Unia musi współpracować z Chinami nie tylko ze względu na skalę gospodarczych współzależności, ale też dlatego, że coraz trudniej jej z Państwem Środka konkurować. Według raportu Światowego Forum Ekonomicznego o konkurencyjności (za lata 2011-2012) szacowana stopa realnego wzrostu UE nie powróciła jeszcze do poziomu z roku 2007, podczas gdy dochód Chin wzrósł w tym czasie o 32 proc. Ponadto Chiny są nieodzownym partnerem biznesowym ze względu na wielkie rezerwy walutowe, które mogą ulokować w głodnych kapitału spółkach, oraz rozległy rynek zbytu.

Negocjacje z Chinami są utrudnione przez nieporozumienia handlowe. Na początku września KE wszczęła śledztwo w sprawie stosowania dumpingowych cen chińskich paneli słonecznych importowanych do UE. Źródła unijne uznają jednak ten spór za "jedno z licznych, nieuniknionych nieporozumień, jakie zawsze przytrafiają się przy wielkich obrotach handlowych".

Doroczny szczyt UE-Chiny nie zakończy się w czwartek konferencją prasową przywódców.
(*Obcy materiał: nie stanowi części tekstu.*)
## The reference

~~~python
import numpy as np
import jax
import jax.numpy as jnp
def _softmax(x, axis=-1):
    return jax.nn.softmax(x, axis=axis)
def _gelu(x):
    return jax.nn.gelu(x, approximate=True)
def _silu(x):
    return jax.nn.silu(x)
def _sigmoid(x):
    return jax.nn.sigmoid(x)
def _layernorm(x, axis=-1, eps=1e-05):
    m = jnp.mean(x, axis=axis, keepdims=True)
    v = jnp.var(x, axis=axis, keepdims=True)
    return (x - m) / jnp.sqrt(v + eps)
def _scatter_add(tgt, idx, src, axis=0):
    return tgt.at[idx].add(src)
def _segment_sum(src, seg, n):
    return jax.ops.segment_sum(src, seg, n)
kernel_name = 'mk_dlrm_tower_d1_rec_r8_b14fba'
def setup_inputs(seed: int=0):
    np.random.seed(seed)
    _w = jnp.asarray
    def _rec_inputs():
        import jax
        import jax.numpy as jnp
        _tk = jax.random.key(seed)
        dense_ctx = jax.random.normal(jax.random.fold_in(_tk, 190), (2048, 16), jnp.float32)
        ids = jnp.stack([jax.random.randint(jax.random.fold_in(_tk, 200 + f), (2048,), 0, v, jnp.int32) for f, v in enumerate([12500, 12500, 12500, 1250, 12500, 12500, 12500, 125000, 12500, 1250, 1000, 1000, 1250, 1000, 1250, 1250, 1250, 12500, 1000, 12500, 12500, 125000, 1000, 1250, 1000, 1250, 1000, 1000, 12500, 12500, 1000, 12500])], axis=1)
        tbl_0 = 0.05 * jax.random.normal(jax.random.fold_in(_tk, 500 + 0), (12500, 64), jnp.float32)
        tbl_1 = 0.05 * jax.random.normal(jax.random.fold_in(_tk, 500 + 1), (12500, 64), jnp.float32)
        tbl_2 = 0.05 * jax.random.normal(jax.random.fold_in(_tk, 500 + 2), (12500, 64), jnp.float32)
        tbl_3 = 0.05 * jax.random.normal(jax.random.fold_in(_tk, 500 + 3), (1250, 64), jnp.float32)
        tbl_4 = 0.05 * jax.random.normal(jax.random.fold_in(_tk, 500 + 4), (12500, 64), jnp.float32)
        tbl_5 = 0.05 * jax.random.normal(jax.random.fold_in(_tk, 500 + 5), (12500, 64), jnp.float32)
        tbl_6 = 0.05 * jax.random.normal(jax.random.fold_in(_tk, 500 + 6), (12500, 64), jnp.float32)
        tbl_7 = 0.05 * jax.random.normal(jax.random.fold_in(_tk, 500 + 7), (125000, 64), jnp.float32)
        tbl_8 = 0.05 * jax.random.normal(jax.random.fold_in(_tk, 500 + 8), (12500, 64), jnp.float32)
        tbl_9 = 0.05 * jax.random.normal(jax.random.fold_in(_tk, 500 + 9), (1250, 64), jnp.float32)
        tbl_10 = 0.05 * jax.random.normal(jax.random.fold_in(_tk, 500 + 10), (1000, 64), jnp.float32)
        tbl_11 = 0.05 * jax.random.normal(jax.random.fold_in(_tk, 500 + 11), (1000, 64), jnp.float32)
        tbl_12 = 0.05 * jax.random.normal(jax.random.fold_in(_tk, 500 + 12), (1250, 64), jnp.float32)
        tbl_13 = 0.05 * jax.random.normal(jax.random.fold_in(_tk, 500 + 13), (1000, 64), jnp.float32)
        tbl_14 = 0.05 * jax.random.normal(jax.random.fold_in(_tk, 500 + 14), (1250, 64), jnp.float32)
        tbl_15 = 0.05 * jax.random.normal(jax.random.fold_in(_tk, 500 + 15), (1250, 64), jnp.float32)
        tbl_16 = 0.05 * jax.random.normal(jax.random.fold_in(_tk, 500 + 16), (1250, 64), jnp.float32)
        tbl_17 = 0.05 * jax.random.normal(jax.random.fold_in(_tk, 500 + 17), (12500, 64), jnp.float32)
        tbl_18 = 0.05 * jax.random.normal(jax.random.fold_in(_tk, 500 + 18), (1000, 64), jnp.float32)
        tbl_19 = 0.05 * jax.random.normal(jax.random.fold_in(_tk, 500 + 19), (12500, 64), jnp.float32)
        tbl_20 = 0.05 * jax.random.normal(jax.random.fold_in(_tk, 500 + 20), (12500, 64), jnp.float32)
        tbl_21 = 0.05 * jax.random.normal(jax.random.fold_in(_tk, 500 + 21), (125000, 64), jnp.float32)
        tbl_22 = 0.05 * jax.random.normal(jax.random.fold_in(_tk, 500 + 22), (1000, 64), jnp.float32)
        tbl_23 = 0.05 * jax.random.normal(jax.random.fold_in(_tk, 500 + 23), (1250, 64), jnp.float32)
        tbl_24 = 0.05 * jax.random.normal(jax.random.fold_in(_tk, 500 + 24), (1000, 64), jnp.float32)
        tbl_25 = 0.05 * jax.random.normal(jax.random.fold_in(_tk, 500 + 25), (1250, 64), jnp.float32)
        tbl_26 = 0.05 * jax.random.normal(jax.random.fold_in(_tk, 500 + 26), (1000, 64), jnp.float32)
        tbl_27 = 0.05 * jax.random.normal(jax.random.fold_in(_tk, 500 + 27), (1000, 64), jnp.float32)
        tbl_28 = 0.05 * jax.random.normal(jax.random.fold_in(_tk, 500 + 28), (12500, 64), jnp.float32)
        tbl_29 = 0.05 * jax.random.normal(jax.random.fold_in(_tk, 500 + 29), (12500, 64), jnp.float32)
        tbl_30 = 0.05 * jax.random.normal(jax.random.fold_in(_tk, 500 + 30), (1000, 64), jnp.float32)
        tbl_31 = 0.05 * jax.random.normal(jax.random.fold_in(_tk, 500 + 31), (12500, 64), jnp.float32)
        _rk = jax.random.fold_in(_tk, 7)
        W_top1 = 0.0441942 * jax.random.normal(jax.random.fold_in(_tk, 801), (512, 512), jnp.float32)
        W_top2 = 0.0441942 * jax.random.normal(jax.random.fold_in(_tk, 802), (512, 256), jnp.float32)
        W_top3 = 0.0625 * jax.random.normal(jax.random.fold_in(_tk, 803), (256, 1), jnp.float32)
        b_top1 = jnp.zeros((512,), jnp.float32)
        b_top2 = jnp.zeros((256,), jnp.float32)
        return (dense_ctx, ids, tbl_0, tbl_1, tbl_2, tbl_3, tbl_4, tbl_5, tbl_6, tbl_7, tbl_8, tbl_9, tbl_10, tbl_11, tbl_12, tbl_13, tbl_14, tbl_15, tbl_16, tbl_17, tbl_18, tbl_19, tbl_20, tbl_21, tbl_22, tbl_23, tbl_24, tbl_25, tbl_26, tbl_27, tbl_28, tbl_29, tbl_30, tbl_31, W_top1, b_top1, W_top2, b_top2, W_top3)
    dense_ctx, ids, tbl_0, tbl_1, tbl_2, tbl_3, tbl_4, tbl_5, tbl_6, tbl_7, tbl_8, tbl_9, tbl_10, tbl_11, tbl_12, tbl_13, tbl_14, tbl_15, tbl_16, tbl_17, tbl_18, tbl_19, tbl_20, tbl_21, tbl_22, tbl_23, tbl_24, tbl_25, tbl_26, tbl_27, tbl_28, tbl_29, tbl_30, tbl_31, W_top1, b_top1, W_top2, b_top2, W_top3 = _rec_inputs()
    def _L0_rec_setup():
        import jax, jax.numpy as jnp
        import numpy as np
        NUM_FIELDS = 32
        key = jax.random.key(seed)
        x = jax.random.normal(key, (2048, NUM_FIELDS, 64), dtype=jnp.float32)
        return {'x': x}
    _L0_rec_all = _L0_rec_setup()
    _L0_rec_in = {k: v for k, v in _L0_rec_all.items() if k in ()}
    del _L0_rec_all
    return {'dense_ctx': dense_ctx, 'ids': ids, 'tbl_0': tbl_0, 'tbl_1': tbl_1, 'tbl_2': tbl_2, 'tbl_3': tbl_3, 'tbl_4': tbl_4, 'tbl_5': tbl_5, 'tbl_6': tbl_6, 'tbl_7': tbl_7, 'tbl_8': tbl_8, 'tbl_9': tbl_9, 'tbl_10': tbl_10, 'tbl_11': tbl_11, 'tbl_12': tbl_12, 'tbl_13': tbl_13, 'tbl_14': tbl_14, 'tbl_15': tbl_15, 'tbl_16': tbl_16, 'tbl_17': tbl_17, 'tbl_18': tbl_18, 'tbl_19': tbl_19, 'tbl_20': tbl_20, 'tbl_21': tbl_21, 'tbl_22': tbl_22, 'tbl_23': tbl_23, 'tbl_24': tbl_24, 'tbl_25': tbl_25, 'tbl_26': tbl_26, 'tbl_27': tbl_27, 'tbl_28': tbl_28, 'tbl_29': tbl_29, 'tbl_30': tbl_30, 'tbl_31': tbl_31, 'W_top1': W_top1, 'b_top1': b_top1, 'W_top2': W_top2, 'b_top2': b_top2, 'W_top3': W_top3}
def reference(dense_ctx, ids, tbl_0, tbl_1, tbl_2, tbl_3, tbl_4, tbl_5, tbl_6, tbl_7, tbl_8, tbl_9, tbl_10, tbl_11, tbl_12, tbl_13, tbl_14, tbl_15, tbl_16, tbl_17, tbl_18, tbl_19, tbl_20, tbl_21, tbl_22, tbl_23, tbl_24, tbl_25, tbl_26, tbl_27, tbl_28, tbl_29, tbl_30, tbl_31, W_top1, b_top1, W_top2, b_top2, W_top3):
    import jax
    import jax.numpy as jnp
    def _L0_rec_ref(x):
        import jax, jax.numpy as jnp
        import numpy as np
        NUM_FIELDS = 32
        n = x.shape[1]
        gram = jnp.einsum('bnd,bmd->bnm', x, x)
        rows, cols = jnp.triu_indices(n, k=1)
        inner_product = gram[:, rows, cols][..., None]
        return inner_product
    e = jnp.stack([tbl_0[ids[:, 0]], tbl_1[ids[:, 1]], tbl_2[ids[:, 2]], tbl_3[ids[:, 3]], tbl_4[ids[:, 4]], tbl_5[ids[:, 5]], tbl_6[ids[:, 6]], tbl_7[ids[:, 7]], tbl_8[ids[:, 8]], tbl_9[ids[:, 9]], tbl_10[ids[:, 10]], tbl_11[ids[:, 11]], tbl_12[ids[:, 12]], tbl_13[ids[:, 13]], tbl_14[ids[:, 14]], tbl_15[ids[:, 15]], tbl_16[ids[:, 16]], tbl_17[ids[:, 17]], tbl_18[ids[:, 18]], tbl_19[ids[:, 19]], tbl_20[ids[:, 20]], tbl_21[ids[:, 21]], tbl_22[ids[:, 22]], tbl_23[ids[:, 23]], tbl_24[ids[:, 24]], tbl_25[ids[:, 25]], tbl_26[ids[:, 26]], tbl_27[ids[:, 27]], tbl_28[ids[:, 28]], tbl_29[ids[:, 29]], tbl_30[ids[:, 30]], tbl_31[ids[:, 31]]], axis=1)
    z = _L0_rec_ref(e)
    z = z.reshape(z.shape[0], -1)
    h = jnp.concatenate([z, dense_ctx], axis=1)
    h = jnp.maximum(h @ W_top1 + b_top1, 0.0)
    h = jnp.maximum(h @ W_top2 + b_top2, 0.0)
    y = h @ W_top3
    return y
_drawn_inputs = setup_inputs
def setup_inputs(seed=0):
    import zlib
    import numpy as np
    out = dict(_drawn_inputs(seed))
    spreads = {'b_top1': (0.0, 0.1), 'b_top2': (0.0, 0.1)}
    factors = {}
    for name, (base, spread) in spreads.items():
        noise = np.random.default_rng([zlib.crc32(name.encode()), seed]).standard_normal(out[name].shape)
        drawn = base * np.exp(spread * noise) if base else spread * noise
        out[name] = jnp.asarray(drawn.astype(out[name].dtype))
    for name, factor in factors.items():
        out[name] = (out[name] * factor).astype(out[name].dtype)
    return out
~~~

Komisja Europejska podała w środę, że bardzo chciała takie spotkanie z dziennikarzami zorganizować, ale nie udało się porozumieć z Chińczykami w sprawie warunków. Według rzeczniczki KE Pii Ahrenkilde-Hansen, strona chińska próbowała wymusić dobór dziennikarzy i ograniczyć liczbę i rodzaj zadawanych pytań, na co KE nie chciała się zgodzić.

Na dwóch poprzednich szczytach UE-Chiny również - z tych samych powodów - nie zorganizowano konferencji prasowych, co wzbudziło protesty dziennikarzy akredytowanych w Brukseli.